Kubernetes cluster troubleshooting

This page describes how to troubleshoot issues that might occur while provisioning a user cluster in GDC.

Unable to schedule pods

To get the permissions needed to troubleshoot issues with scheduling pods in a user cluster, ask your Organization IAM Admin to grant you the User Cluster Admin role.

To troubleshoot unschedulable pods in a user cluster, complete the following steps:

Fetch the Grafana URL:
```
echo https://console.ORGANIZATION_NAME.GDC_URL/platform-obs/grafana
```
Replace the following variables:
- ORGANIZATION_NAME: the name of the organization.
- GDC_URL: the domain name you use to access your GDC instance.
Navigate to the Grafana URL in a browser.
Open the KUB-R0101 - Cluster cannot deploy more pods dashboard on the Grafana home page.
View the Number of unschedulable pods chart to see which user cluster has one or more unschedulable pods.
From the Number of unschedulable pods chart, hold the pointer over data points to find the unschedulable pod's name and namespace.

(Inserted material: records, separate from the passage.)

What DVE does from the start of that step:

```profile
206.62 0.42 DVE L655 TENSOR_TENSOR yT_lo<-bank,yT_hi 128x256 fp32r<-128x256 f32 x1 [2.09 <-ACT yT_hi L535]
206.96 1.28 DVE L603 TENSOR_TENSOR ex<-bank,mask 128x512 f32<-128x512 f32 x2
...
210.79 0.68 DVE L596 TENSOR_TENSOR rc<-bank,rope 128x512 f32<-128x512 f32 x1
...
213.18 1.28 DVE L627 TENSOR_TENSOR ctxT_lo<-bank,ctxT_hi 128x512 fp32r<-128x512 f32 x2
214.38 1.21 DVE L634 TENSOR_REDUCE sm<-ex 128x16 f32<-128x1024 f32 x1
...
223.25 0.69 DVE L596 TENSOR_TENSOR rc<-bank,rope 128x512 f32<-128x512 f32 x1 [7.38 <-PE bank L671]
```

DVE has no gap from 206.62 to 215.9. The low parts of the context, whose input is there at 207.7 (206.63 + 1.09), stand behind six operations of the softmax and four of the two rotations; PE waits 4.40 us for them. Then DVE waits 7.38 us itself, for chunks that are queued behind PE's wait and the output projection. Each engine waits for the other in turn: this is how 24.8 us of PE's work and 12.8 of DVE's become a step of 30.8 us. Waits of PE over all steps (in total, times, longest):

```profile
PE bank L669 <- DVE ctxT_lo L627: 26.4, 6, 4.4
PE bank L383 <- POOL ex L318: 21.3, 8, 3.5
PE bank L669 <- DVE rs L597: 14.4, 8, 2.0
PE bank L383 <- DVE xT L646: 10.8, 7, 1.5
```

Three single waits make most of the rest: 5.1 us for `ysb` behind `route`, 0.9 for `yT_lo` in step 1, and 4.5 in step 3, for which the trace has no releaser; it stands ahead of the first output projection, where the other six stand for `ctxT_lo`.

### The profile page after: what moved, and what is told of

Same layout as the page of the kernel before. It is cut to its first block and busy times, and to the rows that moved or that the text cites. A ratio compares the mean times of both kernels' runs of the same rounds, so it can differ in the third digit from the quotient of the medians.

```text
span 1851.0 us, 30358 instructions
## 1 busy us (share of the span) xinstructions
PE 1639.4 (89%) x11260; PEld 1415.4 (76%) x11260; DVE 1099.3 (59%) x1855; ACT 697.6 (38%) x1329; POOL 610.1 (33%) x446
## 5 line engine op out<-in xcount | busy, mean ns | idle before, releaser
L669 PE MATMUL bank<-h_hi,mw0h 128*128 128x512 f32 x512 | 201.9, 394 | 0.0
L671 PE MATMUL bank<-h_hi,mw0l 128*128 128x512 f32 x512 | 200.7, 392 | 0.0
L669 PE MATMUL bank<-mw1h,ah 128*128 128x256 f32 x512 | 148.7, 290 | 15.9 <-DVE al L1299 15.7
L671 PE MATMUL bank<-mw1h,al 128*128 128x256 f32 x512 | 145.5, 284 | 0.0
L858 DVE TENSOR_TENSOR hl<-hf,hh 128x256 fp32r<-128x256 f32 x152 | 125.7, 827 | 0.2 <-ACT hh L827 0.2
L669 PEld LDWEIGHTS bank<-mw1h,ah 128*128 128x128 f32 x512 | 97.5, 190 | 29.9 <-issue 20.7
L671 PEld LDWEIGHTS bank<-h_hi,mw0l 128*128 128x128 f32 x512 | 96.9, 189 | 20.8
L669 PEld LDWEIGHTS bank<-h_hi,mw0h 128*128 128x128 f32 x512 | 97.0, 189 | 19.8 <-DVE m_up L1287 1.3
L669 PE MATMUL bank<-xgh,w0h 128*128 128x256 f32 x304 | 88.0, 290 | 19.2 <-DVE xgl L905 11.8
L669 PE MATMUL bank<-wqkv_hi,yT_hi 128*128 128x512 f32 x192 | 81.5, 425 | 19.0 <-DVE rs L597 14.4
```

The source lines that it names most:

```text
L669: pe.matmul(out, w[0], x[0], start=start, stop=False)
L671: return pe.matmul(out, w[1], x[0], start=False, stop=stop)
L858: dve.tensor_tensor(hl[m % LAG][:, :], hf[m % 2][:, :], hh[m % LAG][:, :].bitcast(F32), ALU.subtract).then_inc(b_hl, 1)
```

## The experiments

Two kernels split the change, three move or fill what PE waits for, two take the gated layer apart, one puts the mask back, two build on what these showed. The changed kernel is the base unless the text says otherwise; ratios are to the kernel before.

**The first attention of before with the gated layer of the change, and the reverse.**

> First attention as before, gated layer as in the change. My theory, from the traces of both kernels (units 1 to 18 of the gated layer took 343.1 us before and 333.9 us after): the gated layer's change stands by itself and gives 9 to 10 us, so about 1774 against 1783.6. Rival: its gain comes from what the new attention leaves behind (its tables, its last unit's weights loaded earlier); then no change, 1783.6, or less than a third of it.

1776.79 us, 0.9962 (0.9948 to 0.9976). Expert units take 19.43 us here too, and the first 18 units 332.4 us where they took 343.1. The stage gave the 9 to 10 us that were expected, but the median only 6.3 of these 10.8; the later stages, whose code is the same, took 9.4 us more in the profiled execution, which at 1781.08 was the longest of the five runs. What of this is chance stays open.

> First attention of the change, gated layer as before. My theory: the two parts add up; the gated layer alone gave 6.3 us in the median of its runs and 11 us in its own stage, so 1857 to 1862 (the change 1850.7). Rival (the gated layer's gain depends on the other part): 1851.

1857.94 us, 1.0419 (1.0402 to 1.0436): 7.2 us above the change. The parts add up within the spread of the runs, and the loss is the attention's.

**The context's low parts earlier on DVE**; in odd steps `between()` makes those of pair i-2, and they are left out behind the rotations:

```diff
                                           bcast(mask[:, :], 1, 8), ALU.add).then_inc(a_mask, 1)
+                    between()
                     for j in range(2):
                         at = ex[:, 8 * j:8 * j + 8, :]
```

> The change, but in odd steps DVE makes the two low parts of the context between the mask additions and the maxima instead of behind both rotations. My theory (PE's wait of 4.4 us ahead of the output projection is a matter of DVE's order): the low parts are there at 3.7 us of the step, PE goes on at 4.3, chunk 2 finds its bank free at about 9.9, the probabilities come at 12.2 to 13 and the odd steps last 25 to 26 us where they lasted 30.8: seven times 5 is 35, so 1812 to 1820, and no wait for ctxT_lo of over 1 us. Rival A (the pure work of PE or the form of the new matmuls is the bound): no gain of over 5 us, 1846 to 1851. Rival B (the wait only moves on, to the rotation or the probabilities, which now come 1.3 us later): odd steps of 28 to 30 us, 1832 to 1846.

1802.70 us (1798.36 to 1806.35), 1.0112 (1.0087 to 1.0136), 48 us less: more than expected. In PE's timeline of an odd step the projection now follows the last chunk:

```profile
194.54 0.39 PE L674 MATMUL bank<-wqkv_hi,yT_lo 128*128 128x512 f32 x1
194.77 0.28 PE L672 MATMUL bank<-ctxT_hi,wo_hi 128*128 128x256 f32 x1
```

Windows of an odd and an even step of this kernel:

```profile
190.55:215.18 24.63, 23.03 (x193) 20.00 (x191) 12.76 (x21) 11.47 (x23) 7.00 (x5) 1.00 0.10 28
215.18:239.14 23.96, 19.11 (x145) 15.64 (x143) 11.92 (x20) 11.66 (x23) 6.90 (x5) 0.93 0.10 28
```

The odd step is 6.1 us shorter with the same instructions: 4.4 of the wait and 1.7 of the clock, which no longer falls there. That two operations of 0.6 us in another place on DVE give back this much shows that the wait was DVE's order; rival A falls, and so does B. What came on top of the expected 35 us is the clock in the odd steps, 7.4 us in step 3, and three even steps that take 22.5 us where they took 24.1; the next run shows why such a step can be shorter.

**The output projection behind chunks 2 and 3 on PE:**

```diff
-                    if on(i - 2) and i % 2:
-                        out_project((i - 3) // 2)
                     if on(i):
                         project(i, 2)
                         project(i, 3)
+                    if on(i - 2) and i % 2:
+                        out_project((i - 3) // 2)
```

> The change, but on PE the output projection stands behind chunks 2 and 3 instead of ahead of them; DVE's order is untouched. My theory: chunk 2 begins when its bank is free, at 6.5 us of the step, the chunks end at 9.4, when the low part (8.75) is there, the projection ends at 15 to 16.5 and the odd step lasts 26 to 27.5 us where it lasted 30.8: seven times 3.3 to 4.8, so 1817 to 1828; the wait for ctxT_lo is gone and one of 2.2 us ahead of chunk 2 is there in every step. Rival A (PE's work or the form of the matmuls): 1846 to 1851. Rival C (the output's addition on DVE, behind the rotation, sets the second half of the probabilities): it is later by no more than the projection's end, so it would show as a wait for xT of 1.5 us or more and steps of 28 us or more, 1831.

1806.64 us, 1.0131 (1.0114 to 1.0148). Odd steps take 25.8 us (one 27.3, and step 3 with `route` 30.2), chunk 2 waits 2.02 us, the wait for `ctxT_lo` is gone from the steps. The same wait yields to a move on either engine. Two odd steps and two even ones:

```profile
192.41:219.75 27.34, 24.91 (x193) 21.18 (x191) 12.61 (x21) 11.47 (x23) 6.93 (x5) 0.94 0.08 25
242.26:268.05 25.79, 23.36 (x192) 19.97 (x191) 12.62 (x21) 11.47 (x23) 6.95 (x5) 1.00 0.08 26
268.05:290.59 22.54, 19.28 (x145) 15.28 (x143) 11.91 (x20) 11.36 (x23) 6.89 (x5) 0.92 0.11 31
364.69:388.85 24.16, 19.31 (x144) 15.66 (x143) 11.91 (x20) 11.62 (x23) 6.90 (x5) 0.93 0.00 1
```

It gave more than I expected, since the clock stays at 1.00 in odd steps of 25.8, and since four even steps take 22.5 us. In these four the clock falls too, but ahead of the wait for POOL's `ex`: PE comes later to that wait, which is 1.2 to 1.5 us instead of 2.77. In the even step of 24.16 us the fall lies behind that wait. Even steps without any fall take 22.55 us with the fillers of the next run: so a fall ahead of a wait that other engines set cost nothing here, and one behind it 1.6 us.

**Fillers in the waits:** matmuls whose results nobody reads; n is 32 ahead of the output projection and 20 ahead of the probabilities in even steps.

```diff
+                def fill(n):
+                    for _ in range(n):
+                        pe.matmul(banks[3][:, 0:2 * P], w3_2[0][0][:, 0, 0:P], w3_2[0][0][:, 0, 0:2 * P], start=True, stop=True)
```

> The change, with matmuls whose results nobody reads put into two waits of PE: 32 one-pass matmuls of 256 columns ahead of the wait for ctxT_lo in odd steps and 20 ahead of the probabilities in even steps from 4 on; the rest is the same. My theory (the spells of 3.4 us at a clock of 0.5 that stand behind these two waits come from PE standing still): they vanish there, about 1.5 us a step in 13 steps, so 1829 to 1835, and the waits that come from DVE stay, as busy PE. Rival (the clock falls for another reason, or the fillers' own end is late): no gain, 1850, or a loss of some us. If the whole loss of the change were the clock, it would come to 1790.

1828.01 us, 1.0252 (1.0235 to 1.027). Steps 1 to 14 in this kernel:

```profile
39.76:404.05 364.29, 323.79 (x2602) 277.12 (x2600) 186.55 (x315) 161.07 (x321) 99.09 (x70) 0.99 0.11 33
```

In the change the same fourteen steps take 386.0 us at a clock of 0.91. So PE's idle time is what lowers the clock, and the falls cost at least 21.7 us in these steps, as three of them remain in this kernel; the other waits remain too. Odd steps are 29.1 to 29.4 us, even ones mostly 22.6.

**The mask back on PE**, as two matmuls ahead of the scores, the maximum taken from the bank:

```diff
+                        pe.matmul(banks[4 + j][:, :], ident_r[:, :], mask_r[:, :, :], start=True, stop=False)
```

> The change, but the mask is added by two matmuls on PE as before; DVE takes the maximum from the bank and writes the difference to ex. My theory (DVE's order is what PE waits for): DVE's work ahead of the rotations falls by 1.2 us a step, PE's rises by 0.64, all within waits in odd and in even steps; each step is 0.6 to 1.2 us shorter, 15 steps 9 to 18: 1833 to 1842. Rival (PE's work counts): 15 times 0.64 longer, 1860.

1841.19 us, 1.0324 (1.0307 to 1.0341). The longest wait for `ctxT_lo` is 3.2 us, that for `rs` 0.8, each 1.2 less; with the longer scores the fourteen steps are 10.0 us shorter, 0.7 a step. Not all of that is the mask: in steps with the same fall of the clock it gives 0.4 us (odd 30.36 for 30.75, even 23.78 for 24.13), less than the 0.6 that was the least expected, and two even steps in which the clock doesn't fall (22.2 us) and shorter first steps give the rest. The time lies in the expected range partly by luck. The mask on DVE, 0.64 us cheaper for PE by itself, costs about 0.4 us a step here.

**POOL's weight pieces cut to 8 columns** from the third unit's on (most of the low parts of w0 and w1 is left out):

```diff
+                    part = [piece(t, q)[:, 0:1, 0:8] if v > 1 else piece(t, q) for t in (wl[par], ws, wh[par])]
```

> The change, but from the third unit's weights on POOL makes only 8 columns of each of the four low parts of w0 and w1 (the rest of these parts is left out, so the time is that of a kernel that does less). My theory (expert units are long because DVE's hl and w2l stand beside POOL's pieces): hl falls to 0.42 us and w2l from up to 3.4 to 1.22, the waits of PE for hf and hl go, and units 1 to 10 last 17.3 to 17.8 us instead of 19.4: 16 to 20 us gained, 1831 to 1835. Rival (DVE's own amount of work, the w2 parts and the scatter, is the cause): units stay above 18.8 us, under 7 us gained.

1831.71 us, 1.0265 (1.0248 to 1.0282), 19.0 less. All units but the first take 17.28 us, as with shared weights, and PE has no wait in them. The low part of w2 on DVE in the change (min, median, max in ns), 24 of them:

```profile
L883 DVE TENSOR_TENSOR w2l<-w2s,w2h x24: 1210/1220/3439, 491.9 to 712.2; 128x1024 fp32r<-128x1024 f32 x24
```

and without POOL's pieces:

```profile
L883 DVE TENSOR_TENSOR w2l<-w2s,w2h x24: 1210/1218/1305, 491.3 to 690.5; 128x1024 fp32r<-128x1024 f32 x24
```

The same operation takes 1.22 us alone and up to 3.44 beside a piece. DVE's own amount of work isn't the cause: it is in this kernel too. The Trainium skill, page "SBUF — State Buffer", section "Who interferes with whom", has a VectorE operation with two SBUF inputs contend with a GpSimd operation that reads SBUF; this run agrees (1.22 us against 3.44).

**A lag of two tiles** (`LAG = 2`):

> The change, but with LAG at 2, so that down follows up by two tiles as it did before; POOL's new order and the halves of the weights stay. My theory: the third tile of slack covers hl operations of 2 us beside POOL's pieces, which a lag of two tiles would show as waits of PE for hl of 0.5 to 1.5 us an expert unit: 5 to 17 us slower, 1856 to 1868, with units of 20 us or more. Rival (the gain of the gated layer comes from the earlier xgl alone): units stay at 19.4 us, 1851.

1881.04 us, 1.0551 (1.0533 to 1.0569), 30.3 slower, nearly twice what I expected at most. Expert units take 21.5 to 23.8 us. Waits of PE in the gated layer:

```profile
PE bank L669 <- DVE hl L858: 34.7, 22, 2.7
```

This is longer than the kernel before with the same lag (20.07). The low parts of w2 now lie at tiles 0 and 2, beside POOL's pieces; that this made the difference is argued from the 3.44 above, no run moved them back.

Export the pod's name and namespace as variables:

export POD_NAME=POD_NAME
export NAMESPACE=NAMESPACE

Run the following command to print information about the affected pod:

kubectl --kubeconfig USER_CLUSTER_KUBECONFIG \
    describe pod -n "${NAMESPACE}" -p "${POD_NAME}"

If you are seeing the following warning, your pod has insufficient memory:

Warning  FailedScheduling  40s (x98 over 2h)  default-scheduler  0/1 nodes are available: 1 Insufficient memory (1).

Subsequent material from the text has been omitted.